New advice on aspirin | health rhythm

People 60 and older should not start taking low-dose aspirin for preventive care unless they have previously had a heart attack or stroke, according to the new guidelines.

If you’re one of the millions of Americans who regularly take low-dose aspirin to promote a healthier heart, it may be time to stop, but not until you’ve talked with your health care provider.

The latest evidence finds that the risks associated with aspirin use, including bleeding, outweigh the cardiac benefits, according to the US Preventive Services Task Force.

New recommended guidelines, recently finalized by the task force, suggest that people over the age of 60 should not start taking low-dose aspirin unless they have previously had a heart attack or stroke.

Those in the 40-59 age group who may have risk factors but no history of cardiovascular disease should talk to their doctor before deciding on the best course.

“Historically, we’ve been very liberal with aspirin recommendations,” said Araya Negash, DO, a board-certified cardiologist with Spectrum Health. “If people had risk factors for cardiovascular disease, or even if they were a certain age, it was considered helpful.”

Health professionals had considered aspirin a smart step in preventing first heart attacks, with a low risk of other adverse reactions.

“But as more trial data comes in, we’ve realized that while aspirin is a very safe drug, it does have some negative consequences, particularly bleeding,” said Dr. Negash.

The new guidelines take a more measured approach.

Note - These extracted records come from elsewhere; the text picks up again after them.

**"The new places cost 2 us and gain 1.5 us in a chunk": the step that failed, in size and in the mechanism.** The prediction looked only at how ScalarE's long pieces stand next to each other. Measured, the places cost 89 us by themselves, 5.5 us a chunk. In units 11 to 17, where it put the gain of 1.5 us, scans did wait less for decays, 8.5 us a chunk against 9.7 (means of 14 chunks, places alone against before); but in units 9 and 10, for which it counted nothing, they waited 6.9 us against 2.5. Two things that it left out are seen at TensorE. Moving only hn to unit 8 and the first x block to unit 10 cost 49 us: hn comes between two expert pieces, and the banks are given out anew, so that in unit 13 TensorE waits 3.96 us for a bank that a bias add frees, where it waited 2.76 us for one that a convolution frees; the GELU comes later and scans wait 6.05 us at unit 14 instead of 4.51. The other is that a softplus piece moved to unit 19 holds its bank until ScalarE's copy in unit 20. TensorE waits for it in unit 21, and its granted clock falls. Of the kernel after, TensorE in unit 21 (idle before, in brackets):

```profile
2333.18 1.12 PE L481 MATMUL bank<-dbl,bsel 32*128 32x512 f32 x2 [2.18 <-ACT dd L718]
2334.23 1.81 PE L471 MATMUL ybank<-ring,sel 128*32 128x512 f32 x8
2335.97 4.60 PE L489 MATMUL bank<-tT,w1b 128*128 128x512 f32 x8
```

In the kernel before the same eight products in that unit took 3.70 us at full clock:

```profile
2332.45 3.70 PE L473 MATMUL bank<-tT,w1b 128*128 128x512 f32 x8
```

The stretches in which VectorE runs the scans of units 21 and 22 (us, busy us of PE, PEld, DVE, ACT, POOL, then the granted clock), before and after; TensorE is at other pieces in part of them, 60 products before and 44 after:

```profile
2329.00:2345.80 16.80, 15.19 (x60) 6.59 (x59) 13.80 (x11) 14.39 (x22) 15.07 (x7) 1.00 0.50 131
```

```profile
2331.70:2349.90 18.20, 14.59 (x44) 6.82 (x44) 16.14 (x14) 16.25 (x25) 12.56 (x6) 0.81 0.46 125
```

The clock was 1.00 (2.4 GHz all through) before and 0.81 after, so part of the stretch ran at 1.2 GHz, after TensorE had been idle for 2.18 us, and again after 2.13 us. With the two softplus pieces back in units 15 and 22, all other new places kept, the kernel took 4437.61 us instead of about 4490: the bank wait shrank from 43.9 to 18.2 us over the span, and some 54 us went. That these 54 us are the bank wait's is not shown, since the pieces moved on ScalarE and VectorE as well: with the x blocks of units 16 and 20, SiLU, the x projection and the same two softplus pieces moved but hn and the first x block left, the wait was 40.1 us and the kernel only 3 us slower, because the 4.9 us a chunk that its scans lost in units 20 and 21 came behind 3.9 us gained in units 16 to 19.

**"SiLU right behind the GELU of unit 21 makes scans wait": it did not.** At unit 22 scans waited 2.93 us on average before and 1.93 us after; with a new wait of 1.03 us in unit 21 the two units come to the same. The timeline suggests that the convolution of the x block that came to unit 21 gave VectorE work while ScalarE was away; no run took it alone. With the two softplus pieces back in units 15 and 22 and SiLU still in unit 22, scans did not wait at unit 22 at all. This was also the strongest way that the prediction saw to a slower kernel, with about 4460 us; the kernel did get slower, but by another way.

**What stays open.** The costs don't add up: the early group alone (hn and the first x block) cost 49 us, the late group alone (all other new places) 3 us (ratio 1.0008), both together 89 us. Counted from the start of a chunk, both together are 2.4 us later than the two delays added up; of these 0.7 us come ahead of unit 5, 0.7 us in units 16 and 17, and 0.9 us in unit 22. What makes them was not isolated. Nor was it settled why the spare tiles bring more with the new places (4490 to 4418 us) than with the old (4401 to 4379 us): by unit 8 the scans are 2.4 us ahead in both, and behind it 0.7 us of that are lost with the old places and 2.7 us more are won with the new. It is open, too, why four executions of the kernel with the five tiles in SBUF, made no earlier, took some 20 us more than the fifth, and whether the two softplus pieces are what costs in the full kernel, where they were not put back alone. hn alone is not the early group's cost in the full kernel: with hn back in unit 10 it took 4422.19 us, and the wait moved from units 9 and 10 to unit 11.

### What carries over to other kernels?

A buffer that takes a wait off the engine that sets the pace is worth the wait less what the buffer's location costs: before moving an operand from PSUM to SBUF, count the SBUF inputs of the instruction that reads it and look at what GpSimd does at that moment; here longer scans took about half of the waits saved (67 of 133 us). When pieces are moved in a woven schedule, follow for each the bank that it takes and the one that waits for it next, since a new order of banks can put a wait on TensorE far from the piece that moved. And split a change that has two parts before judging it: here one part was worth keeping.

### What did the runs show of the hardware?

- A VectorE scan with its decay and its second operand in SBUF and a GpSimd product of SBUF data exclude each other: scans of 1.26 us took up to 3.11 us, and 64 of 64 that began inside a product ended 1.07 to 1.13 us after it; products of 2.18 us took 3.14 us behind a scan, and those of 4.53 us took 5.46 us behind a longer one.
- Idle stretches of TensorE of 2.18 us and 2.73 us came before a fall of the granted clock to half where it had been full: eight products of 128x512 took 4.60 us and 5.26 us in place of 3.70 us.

In those with a history of cardiovascular disease, including heart attacks, strokes, and peripheral arterial disease, experts still recommend aspirin.

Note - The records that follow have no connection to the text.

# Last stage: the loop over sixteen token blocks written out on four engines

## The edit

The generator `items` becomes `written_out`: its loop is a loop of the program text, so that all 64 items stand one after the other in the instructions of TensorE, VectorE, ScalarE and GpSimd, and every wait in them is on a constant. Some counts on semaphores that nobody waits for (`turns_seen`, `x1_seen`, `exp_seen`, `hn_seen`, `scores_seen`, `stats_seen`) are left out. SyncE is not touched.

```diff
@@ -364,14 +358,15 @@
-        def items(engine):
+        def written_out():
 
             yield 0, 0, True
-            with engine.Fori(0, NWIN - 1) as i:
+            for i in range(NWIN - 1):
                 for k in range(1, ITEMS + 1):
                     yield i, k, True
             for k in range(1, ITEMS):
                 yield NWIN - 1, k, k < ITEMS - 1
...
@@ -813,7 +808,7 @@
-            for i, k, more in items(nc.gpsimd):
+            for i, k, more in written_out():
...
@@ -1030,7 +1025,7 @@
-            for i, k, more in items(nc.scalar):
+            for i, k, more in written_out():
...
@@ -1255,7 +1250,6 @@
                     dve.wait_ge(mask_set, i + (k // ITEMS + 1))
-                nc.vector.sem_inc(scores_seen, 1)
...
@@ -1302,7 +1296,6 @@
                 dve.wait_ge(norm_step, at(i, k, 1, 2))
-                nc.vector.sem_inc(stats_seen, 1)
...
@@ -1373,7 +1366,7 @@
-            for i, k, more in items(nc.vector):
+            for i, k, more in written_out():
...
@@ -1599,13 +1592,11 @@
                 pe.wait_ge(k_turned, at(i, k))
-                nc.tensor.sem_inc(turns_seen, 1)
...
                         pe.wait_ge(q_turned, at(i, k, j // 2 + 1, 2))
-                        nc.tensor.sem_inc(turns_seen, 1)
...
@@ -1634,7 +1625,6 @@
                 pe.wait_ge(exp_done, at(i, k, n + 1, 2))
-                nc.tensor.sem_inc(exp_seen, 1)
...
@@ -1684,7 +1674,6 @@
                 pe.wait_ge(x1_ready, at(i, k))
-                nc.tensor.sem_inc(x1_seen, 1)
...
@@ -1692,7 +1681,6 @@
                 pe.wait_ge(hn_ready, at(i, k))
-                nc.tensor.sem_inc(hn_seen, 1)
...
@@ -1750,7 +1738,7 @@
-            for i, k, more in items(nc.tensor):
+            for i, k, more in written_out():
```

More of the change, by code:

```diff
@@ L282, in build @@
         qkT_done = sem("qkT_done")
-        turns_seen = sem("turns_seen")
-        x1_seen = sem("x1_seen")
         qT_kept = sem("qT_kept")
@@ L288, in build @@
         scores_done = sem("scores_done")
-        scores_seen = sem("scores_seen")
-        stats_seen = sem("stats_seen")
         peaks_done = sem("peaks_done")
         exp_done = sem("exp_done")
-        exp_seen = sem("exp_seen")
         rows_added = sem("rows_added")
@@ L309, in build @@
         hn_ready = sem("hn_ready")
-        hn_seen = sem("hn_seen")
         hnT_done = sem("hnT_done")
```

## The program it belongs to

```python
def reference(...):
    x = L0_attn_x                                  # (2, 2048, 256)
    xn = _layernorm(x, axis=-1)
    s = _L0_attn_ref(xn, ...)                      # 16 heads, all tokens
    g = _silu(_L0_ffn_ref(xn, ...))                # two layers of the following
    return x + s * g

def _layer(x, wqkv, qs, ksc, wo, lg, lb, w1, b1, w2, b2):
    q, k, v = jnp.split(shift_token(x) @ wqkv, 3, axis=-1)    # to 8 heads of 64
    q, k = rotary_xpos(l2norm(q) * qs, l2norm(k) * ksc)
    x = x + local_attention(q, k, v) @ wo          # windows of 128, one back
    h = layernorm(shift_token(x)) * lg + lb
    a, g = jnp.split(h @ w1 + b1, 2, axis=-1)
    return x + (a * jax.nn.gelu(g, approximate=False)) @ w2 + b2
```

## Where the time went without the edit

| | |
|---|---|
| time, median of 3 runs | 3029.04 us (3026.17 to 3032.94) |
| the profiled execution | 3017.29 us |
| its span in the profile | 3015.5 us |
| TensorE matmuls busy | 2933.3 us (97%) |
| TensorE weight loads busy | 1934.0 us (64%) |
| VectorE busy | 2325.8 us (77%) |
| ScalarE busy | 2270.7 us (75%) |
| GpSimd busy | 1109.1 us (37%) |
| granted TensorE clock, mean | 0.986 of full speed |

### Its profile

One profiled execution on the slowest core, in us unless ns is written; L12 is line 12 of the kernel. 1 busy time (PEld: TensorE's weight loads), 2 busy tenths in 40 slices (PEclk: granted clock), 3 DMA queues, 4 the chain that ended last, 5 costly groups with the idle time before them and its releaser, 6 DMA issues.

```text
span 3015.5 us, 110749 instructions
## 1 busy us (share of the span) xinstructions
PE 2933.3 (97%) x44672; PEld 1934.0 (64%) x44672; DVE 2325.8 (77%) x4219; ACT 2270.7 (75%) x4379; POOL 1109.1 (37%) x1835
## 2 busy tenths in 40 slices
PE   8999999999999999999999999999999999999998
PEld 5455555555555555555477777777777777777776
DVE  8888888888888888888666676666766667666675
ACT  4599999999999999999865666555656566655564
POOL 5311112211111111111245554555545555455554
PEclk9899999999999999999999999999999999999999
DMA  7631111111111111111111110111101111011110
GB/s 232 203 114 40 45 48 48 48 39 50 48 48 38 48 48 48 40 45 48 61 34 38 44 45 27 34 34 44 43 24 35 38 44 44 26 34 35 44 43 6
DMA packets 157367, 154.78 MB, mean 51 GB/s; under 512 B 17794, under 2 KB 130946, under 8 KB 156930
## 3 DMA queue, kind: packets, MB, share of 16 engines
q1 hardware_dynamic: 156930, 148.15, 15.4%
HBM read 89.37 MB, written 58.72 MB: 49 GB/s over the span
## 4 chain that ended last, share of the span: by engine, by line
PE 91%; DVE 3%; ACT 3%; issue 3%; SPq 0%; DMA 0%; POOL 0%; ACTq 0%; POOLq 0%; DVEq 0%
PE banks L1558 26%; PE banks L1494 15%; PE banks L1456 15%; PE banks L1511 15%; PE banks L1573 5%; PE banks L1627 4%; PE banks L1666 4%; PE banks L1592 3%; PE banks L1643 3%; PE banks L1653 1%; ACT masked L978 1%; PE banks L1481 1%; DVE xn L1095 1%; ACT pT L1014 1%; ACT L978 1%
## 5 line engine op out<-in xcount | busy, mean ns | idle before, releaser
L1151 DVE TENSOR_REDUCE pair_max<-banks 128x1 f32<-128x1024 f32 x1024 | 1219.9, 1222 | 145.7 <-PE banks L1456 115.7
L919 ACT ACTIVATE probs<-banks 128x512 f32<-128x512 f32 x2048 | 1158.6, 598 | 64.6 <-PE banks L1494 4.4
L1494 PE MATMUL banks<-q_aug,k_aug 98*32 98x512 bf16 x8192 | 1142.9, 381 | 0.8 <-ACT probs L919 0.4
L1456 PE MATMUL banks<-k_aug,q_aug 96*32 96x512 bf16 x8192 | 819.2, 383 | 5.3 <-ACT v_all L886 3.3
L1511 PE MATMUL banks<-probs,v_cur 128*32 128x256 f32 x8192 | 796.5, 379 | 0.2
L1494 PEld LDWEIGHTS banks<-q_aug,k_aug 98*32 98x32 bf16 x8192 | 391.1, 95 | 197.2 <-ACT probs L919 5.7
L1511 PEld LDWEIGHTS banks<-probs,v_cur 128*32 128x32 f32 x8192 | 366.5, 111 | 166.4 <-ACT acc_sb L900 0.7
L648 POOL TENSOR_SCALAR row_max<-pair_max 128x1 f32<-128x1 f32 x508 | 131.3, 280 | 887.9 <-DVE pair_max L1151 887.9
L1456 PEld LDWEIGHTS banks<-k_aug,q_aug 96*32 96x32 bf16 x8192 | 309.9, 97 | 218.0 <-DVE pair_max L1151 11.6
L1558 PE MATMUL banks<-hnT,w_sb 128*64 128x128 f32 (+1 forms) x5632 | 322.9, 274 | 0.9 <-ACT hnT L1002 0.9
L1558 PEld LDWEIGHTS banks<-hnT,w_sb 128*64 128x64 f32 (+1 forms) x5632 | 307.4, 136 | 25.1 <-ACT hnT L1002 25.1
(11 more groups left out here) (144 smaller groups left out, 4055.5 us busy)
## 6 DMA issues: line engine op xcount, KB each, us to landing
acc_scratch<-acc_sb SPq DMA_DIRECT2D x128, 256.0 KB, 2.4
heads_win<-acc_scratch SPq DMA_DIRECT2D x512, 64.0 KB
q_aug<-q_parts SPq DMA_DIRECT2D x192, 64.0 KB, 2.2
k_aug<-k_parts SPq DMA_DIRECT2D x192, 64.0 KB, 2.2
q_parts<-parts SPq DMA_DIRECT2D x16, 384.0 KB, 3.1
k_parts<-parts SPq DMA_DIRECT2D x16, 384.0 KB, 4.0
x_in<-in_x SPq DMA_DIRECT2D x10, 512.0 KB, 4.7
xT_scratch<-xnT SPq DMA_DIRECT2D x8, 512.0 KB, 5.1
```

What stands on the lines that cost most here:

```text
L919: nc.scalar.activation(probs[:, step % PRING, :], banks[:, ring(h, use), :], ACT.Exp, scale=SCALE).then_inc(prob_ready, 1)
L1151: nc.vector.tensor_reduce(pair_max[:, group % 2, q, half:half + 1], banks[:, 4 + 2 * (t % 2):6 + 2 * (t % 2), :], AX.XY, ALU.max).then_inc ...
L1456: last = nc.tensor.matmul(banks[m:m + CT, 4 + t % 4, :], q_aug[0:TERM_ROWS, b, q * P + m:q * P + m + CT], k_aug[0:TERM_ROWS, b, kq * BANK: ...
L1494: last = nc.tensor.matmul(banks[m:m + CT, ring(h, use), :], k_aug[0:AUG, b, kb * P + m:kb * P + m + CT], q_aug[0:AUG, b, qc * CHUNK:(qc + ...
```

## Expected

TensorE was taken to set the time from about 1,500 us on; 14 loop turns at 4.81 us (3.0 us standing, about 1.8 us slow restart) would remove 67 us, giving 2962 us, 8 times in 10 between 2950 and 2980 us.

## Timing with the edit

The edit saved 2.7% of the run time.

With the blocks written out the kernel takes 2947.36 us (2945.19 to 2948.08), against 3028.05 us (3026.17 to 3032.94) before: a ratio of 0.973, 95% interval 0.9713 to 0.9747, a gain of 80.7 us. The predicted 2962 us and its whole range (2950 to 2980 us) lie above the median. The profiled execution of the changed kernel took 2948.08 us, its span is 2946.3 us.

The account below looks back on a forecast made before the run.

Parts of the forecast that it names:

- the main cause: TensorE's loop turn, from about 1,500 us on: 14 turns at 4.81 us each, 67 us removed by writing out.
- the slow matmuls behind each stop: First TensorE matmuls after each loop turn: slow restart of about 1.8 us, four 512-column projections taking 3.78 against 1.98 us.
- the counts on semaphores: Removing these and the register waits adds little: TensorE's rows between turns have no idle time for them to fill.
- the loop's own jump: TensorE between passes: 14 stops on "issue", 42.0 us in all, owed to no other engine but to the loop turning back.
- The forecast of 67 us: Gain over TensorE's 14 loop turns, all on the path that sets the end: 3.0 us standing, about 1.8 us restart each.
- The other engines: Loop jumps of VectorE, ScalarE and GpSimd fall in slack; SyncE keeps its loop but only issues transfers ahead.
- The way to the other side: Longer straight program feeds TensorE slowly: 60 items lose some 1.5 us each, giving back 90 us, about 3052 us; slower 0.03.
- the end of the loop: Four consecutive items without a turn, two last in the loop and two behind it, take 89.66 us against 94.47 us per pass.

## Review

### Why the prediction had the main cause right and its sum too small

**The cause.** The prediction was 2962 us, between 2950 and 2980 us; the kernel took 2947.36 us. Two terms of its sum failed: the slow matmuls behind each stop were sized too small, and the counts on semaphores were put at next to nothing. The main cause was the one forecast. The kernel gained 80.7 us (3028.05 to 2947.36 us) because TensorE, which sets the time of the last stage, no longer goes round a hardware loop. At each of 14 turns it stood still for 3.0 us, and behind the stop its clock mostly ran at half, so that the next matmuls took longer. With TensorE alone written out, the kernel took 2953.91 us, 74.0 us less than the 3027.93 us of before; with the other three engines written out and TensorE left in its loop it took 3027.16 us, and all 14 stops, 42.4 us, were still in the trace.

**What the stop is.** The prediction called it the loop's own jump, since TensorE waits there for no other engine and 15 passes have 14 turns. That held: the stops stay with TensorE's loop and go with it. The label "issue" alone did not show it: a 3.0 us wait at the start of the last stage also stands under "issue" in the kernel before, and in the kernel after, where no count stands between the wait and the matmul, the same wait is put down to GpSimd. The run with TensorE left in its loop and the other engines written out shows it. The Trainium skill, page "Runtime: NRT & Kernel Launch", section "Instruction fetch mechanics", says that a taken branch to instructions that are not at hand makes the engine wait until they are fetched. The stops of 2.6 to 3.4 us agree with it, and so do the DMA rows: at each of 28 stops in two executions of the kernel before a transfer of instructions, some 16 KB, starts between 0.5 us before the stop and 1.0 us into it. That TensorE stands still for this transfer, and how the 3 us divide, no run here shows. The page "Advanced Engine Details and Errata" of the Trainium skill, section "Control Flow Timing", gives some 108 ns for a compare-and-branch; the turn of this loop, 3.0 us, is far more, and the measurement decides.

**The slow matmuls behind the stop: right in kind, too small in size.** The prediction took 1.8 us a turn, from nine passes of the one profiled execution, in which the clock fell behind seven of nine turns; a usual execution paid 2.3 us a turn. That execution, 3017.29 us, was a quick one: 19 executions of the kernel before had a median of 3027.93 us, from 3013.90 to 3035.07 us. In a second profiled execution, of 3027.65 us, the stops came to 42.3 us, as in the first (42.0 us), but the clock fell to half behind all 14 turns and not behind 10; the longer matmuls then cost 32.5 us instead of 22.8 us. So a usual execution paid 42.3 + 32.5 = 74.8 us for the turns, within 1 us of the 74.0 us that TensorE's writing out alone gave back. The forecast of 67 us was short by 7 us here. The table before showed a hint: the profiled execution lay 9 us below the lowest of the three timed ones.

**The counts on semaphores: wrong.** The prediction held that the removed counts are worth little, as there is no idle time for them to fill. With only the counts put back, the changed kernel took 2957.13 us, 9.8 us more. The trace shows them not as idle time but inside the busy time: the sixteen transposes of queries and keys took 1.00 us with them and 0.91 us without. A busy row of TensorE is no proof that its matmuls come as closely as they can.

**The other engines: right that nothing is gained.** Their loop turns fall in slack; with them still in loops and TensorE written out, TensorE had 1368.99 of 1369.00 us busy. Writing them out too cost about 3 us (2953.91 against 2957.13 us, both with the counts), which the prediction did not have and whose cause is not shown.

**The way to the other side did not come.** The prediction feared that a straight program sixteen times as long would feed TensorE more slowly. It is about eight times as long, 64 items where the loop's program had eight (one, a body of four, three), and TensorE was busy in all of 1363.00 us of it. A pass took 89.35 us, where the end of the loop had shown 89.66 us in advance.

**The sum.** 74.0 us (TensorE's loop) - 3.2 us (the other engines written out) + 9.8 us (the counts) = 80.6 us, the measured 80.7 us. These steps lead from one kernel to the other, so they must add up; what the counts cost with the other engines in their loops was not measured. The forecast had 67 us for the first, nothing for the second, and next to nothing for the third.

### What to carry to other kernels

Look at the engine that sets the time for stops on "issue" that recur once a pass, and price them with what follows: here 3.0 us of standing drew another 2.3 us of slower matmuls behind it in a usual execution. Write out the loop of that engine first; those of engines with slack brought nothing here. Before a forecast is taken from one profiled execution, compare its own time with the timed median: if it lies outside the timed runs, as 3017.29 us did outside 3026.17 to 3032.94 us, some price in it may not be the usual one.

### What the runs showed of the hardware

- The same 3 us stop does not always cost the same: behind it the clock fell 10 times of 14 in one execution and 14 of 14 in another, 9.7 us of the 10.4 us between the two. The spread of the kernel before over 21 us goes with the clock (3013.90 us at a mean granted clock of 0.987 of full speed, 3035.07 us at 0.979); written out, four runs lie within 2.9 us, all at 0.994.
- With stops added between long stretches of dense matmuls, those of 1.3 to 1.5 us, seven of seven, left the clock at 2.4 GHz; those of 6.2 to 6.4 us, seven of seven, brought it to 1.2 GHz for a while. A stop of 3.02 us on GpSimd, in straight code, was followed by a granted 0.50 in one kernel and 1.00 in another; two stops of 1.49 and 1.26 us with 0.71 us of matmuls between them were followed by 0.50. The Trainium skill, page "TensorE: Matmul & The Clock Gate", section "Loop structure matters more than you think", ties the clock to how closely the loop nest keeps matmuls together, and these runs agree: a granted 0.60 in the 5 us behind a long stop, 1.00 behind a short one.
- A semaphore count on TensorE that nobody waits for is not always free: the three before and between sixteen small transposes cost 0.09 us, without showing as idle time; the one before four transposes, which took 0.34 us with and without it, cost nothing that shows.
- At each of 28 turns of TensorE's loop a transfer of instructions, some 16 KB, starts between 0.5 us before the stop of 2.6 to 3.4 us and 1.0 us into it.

“It can reduce the risk that you will have another event in the future,” Dr. Negash said.

But for the broader population, where it’s sometimes used to prevent a first heart attack, aspirin’s potential benefits may not be there, he said.

Risks evaluation

Before making any changes, you should talk to your provider.

While that’s good advice for all medications, it’s especially important for people who have significant risk factors or a history of heart disease.

People ages 40 to 59 who are at increased risk for cardiovascular disease should have a more detailed discussion with their primary care physician about the pros and cons of aspirin, Dr. Negash said.

Doctors look at multiple factors to assess heart health and risks.

“Hypertension, smoking, diabetes and a strong family history of heart disease all play a role,” said Dr. Negash. “So in some cases, the potential benefits of aspirin outweigh the small potential risk.”

People over the age of 60 should not start taking aspirin as a preventative medication, according to the new recommendations, which found the The most serious potential damage is bleeding in the stomach, intestines, and brain.